Somewhat interesting to this, I have amanda doing a verify phase too.  During 
the verify phase (and while I was waiting for gmail to transmit this message, 
it took 30 minutes before it showed up on the list) I noted that when 
amrestore fired up, it, and its child tar were only taking about 20% of the 
cpu between them, and that /dev/hdd was showing a pretty steady 55 to 
75MB/sec being read.  As to what this tells us, I'm not going to hazard a 
guess because it wouldn't, this time of the night here in WV, USA, even be a 
SWAG.  Its coming up on 2am and the toothpicks holding my eyes open are 
sagging badly, making creaking noises even.

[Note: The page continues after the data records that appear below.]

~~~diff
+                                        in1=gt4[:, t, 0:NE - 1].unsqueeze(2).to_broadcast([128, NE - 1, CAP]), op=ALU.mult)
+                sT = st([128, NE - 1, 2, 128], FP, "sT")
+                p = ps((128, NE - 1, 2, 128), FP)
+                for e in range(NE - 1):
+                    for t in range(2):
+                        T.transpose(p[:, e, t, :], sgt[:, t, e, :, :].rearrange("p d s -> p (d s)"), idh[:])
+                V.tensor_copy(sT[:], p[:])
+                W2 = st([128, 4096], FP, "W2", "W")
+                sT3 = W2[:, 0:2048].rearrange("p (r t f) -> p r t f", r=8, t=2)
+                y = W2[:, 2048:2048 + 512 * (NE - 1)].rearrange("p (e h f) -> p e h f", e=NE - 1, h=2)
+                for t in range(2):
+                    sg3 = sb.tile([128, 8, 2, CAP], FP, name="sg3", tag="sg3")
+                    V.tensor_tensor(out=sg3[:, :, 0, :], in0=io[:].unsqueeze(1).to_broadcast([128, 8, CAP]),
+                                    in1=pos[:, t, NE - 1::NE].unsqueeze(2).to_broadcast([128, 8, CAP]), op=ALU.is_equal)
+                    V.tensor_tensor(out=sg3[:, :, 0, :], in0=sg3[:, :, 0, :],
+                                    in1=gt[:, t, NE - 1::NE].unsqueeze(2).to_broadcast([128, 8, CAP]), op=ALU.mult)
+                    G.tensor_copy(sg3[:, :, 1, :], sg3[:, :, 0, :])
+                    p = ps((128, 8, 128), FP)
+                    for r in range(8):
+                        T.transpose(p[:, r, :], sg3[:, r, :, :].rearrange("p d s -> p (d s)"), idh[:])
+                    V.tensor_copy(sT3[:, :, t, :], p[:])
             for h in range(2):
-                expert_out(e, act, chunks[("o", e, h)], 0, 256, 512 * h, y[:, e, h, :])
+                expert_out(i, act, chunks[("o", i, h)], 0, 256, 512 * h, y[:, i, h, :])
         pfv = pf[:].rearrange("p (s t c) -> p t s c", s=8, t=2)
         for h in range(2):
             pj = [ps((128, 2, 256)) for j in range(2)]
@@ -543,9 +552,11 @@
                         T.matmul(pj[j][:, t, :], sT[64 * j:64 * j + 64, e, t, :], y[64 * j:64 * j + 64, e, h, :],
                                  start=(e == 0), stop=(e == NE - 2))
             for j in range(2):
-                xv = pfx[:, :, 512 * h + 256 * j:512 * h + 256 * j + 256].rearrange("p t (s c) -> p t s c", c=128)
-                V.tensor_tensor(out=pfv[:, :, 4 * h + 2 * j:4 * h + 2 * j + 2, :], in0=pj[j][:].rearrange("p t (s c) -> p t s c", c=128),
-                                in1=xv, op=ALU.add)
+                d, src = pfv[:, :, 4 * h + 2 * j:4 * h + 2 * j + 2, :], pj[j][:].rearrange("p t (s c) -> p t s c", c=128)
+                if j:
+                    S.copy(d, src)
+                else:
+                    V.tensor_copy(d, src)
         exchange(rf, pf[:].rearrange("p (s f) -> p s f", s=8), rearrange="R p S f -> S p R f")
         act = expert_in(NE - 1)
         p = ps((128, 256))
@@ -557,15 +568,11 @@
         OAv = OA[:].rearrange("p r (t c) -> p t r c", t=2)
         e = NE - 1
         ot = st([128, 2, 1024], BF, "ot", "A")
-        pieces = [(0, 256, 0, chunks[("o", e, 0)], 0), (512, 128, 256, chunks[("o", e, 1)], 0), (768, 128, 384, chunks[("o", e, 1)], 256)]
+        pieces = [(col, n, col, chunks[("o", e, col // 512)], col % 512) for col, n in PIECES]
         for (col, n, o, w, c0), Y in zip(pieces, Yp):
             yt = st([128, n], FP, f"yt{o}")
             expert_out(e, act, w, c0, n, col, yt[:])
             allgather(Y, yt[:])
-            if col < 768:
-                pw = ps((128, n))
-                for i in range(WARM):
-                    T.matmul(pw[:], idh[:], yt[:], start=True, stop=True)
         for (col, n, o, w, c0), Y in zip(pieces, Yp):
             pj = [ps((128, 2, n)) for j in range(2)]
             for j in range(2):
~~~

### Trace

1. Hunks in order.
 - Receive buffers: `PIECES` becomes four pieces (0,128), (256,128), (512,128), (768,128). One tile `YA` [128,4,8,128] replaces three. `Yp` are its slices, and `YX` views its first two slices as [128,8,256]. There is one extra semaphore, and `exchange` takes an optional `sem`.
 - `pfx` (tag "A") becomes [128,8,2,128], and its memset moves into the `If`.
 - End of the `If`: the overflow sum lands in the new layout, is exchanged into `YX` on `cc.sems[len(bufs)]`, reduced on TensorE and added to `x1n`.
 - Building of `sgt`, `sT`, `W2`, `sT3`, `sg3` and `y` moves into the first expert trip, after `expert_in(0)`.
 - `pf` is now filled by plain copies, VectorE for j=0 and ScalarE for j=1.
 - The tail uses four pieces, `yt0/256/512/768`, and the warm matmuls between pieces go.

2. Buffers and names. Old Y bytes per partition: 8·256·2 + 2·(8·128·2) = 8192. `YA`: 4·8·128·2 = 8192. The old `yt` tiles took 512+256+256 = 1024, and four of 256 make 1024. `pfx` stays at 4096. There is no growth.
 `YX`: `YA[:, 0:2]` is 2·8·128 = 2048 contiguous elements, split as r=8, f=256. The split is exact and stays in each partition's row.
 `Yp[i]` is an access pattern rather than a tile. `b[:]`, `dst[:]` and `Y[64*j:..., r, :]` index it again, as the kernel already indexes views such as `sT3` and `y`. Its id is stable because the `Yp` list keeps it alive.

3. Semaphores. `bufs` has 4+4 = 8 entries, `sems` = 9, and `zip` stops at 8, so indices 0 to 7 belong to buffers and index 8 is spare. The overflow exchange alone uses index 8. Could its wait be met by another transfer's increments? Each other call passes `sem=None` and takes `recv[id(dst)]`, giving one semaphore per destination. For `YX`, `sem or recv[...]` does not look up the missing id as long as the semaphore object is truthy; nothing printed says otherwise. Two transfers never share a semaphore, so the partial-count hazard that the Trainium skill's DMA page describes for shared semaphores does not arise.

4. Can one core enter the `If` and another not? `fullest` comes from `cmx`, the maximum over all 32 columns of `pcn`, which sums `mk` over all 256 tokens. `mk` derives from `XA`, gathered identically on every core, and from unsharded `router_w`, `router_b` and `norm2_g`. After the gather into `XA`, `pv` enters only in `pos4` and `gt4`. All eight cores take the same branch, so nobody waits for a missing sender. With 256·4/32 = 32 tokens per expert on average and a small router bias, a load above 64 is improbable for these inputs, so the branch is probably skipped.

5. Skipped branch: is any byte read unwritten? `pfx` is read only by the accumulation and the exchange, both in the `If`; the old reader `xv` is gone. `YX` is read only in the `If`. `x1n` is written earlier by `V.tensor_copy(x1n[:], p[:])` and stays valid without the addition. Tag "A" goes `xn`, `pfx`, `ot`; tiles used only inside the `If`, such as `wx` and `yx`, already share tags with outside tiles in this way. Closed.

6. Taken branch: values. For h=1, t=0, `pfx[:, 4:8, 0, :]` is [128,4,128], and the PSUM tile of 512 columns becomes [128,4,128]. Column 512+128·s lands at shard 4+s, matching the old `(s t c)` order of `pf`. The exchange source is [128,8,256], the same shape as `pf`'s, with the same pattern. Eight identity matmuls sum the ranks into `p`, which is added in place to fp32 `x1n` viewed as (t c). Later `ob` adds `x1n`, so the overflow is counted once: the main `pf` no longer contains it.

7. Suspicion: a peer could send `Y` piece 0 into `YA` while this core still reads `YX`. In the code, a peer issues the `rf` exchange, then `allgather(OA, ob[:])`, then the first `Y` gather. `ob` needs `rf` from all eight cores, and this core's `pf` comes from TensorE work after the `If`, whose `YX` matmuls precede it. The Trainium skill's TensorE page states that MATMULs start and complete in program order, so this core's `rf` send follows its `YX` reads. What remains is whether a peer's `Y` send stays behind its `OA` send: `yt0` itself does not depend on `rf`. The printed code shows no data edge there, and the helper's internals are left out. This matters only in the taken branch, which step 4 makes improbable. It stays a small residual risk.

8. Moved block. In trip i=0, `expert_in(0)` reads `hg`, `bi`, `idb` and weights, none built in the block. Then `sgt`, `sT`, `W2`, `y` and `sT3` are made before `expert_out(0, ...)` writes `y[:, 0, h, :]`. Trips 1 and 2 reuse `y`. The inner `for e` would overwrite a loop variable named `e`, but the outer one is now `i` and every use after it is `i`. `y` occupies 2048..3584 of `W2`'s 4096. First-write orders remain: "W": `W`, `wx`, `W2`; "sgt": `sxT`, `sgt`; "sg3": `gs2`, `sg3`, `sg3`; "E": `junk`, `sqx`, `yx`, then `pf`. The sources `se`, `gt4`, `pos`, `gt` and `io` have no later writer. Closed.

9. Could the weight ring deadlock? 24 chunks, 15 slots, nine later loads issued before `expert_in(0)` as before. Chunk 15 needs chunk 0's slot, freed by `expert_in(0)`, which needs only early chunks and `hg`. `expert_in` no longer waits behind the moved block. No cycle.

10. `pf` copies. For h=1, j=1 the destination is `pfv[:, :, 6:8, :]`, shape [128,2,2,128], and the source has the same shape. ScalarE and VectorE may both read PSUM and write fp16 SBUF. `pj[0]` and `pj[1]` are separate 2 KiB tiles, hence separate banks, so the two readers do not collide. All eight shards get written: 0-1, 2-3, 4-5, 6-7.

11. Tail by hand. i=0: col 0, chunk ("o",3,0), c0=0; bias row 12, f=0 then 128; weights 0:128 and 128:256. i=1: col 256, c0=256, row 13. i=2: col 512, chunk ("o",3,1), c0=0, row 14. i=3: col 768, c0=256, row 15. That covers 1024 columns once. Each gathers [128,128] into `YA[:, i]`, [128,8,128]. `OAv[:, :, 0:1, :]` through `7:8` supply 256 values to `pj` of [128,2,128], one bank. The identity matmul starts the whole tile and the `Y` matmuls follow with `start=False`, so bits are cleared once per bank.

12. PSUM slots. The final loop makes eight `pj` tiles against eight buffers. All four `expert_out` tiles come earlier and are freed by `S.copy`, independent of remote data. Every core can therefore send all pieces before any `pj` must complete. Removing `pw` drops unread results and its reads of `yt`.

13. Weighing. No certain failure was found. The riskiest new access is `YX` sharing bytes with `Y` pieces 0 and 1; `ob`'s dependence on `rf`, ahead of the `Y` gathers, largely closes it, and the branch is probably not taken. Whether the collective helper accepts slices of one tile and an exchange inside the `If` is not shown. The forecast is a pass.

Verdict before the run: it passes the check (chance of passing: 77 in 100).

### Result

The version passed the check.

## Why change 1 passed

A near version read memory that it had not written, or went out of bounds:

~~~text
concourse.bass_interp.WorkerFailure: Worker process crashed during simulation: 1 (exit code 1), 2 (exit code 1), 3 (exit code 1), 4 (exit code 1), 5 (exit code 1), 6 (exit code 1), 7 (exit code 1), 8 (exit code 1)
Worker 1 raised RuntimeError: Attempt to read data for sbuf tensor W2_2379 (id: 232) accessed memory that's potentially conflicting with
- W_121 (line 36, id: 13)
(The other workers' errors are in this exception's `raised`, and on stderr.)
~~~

>Have you tried previous version with the fair-fork patch ? It might be
> possible that your workload is sensible to the fork()'s child getting much
> CPU upon startup.

Willy, I think that patch went by, and was followed by the v2-rc2 so fast that 
I never got a chance to try it with the v2-rc0 framework.  So I believe the 
answer there is probably no.  I never saw a problem with the v2-rc0, but Ingo 
shot me a message about it without enough detail that I could have tested for 
it.

FWIW, I've been using the CFQ I/O scheduler for quite a while, is it time I 
gave the AS or Deadline versions another check?  They are all built in but I 
don't know how to change the default on the fly, or even if it can be done.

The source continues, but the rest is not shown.